Lemur See, Lemur Do: Lower Primates Show Glimmer of Culture

Black-and-white ruffed lemurs can learn to do complex tasks simply by watching a fellow member of their troop. When researchers showed one lemur how to manipulate a simple snack machine, all other lemurs in its troop successfully performed the same trick on their first try. That lemurs can learn socially like their distant primate relatives, […]

Black-and-white ruffed lemurs can learn to do complex tasks simply by watching a fellow member of their troop.

When researchers showed one lemur how to manipulate a simple snack machine, all other lemurs in its troop successfully performed the same trick on their first try. That lemurs can learn socially like their distant primate relatives, including apes and humans, suggests they possess an underpinning to human-like culture.

“We don’t really understand how culture evolved,” said primatologist Tara Stoinski of Zoo Atlanta, co-author of the upcoming study in Biology Letters. “To do that, we need to look more broadly at primates and include lemurs in cognition research.”

Lemurs’ only natural habitat is isolated on the southern tip of Madagascar, a large island off the southeast African coast. They are members of a small group of primates called prosimians, which split off the evolutionary tree about 63 million years ago from simians, a grouping of primates that includes gorillas, chimpanzees, Old World monkeys and humans.

Most cognitive research has zeroed in on simian animals and found them to be highly adept in social learning, tool use and other essentials of human-like culture. Lemurs have been mostly excluded because studies in the 1960s suggested they weren’t very bright.

“Recently, however, we’ve seen tool use in lemurs, and recognition of tool features,” said psychologist Laurie Santos of Yale University, who studies primate cognition but wasn’t involved in Stoinski’s research. “For the most part, researchers just really haven’t looked.”

To test prosimian social learning abilities, Stoinski and her team built a snack-filled tube with two different ways to open it -- a hinged door and a sliding door. They trained one lemur to open the hinged door, then had four lemurs watch their comrade repeatedly open it and get snacks inside. They trained the same lemur to use the sliding door to get snacks and exposed four different lemurs to that scene.

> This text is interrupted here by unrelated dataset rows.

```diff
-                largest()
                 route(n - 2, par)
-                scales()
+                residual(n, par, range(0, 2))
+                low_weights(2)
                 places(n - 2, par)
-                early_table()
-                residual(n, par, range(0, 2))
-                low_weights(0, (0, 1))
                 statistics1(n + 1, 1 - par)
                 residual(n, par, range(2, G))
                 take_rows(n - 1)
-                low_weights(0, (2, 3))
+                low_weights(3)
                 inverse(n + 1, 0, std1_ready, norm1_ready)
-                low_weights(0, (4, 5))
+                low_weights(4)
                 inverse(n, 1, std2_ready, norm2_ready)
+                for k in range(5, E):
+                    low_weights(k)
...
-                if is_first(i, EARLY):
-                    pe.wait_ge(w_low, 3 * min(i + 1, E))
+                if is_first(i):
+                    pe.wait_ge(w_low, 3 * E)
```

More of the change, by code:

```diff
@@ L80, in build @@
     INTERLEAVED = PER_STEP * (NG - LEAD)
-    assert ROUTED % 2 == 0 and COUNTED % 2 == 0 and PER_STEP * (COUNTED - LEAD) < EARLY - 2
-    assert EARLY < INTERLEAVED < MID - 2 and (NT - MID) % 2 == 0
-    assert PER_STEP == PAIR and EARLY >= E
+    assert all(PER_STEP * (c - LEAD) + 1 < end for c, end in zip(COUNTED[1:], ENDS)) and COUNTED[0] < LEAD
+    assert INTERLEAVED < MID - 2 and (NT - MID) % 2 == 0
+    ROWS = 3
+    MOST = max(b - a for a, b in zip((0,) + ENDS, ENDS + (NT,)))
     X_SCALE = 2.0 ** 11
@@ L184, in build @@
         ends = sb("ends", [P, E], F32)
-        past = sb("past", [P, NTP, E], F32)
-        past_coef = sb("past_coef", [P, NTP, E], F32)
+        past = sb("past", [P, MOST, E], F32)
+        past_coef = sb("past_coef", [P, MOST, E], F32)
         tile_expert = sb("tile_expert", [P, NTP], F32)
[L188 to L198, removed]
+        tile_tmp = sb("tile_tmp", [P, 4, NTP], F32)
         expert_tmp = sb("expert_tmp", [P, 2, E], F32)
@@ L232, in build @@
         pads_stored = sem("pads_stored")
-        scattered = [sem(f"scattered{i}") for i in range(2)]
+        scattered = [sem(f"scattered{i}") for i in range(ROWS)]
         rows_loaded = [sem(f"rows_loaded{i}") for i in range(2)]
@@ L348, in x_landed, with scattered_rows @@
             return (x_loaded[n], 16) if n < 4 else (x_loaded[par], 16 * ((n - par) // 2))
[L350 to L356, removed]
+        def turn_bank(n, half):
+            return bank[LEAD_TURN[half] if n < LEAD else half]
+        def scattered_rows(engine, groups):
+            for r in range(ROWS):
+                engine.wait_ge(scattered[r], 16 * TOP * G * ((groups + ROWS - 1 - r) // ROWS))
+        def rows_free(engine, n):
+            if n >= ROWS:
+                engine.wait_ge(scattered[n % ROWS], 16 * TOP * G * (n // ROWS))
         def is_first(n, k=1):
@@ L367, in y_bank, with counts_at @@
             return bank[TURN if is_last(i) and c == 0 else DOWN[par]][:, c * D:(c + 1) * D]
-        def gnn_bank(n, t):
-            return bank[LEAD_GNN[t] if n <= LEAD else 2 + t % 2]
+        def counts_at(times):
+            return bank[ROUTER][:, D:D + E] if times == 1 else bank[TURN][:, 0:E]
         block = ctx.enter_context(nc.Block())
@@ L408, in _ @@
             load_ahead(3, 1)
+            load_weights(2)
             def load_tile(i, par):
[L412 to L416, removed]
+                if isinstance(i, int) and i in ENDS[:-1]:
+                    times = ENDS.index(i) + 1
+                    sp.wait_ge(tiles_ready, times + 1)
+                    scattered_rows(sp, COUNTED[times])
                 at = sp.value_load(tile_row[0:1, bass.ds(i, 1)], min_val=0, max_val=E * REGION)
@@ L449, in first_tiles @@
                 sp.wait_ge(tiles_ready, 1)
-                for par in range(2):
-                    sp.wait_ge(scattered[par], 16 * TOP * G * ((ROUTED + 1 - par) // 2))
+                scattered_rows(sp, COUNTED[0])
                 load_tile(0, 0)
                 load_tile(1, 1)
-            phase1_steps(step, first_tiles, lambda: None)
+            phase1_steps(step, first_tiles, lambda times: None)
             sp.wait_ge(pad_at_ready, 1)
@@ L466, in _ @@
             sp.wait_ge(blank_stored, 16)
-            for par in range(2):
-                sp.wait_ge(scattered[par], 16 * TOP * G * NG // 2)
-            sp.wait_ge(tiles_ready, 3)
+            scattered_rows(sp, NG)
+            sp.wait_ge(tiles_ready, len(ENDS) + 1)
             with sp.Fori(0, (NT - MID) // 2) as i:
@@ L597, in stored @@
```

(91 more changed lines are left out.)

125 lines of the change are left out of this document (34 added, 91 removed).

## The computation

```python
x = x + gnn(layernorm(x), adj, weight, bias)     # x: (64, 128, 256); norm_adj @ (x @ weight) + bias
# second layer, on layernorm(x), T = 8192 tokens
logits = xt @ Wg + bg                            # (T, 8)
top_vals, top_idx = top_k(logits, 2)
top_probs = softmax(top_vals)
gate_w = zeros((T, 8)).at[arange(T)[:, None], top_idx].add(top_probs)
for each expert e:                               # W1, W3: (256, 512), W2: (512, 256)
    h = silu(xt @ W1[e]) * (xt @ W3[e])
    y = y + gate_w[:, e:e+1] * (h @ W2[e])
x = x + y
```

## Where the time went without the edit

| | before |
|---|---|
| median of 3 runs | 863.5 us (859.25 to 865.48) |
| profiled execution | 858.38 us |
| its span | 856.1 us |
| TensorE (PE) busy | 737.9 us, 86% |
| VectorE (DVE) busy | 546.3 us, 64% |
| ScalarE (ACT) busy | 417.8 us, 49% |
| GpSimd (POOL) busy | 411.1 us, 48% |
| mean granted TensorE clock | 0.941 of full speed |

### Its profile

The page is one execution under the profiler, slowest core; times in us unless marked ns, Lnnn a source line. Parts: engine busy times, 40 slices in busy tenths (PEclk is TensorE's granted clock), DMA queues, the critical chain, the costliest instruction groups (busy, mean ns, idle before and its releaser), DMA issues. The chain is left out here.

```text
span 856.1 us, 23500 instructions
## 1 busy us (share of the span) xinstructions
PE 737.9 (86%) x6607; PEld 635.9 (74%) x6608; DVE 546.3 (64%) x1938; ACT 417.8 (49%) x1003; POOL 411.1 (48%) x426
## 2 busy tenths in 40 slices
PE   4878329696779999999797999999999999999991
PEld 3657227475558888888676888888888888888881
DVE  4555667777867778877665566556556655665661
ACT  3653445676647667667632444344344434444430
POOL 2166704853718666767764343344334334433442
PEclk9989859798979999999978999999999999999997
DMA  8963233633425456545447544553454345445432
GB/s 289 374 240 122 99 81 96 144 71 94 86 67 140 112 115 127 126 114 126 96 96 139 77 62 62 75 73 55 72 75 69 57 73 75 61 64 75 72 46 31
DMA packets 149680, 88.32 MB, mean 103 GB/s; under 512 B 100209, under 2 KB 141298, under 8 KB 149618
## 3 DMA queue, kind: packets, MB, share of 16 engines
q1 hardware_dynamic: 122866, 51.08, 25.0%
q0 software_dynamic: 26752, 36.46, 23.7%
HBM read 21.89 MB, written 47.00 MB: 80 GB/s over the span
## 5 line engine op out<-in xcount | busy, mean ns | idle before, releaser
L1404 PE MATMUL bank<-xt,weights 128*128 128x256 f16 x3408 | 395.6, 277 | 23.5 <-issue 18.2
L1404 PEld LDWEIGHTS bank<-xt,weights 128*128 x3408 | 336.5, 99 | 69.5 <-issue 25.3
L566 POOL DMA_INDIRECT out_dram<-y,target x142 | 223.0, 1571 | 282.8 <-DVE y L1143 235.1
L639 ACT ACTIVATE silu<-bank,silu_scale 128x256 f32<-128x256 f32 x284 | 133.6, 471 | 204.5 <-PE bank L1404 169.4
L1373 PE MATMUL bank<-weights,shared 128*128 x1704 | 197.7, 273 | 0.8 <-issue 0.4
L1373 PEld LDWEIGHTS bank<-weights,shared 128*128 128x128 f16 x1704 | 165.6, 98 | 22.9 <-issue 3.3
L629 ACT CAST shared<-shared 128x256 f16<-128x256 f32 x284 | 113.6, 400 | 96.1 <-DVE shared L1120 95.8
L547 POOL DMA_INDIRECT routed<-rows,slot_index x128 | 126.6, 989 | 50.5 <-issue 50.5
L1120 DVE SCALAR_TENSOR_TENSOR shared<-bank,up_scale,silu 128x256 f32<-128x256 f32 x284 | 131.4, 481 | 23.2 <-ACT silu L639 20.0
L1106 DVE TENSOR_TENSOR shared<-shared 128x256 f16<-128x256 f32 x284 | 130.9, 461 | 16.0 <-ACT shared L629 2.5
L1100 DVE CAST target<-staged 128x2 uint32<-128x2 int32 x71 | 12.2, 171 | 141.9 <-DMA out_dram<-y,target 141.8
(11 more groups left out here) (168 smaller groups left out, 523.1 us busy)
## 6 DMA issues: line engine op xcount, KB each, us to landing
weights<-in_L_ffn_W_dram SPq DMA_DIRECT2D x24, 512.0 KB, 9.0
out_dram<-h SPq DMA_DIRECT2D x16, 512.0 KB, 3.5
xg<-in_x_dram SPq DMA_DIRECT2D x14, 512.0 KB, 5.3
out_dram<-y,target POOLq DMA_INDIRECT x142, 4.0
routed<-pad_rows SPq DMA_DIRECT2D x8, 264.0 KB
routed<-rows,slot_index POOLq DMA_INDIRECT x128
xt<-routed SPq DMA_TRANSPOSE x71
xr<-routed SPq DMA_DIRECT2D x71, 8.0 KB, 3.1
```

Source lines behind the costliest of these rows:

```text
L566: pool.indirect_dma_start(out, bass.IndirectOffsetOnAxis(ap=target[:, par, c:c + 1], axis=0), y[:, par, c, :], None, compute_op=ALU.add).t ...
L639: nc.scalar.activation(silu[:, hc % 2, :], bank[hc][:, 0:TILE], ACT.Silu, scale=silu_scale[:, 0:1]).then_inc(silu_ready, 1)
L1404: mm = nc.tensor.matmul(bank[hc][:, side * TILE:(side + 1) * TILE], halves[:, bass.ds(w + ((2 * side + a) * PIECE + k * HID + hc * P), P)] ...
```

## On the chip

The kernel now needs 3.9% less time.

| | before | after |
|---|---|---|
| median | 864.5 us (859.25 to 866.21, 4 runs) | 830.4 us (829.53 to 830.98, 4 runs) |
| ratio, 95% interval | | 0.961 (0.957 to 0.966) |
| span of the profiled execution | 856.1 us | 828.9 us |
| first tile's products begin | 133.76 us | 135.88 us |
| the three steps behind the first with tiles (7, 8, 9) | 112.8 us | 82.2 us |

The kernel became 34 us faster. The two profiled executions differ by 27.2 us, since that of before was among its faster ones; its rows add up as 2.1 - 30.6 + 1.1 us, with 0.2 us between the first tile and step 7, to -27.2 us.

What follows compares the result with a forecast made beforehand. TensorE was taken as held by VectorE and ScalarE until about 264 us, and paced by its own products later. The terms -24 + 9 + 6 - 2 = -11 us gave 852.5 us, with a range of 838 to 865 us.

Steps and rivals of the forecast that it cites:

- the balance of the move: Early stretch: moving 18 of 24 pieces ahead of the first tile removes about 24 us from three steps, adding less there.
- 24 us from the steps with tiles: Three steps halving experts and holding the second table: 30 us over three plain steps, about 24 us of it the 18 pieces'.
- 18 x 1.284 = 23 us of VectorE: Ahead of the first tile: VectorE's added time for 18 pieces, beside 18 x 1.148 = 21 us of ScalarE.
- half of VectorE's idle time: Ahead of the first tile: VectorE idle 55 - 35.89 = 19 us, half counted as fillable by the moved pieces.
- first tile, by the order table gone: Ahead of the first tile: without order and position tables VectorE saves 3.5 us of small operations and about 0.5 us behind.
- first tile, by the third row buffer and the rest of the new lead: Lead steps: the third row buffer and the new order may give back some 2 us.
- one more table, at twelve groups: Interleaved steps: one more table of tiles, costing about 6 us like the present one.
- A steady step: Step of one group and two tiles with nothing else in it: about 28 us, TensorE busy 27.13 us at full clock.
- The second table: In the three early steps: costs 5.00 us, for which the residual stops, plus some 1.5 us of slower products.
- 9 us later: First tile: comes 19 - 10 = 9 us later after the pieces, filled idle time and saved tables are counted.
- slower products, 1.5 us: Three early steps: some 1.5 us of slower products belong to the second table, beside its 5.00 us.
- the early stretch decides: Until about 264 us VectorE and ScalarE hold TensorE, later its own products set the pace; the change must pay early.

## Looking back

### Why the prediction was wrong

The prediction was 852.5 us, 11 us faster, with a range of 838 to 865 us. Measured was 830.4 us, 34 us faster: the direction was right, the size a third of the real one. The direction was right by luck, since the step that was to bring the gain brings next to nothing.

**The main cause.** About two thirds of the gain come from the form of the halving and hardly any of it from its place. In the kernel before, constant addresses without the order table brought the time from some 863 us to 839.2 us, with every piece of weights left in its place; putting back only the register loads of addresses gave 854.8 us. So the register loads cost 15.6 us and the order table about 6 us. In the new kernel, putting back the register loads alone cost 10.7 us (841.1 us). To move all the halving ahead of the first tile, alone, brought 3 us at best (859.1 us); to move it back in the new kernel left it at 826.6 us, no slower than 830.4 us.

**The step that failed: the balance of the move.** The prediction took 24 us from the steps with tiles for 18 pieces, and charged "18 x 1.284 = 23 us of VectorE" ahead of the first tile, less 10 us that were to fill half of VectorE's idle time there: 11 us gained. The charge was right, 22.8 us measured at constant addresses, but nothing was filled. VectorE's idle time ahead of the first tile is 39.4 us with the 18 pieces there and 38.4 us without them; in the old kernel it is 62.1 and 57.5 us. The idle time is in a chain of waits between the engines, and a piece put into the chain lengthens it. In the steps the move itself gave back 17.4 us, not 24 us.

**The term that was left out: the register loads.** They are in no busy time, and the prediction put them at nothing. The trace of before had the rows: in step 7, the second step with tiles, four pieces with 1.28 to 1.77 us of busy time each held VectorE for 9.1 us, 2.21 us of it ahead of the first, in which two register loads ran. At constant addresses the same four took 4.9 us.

Both groups of lemurs emulated the trained animal on their first encounter with the snack-filled tube, and continued to use the same door even though another one existed. One group eventually figured out how to open the other door (by accident), but even so Stoinski said the experiment was one of the first controlled demonstrations of social learning in lemurs.

“This is a means of learning we take for granted as humans,” Stoinski said. “We can’t say this instance is culture -- it's nothing like the equivalent of learning a geisha tea ceremony. But it’s what allows for transmittance of cultural norms.”

If more evidence piles up in favor of prosimian social learning, it’s almost a given that the ability first emerged before prosimian and simian primates split about 63 million years ago, Santos said. “It’s the simpler explanation. The more research we do on more distant species of primates, the better window we have to their common ancestor."

In the future, Stoinski would like to try more advanced tests of cognition. Though zoos are good places to perform the research, more studies of lemur troops in the wild would be nice, she said. But that's becoming more difficult as the primates lose their natural habitats.

“Before we can understand how rich of a society lemurs may be capable of, we may lose wild populations,” Stoinski said. “If that happens, we lose the ability to answer a lot of questions about how culture emerged.”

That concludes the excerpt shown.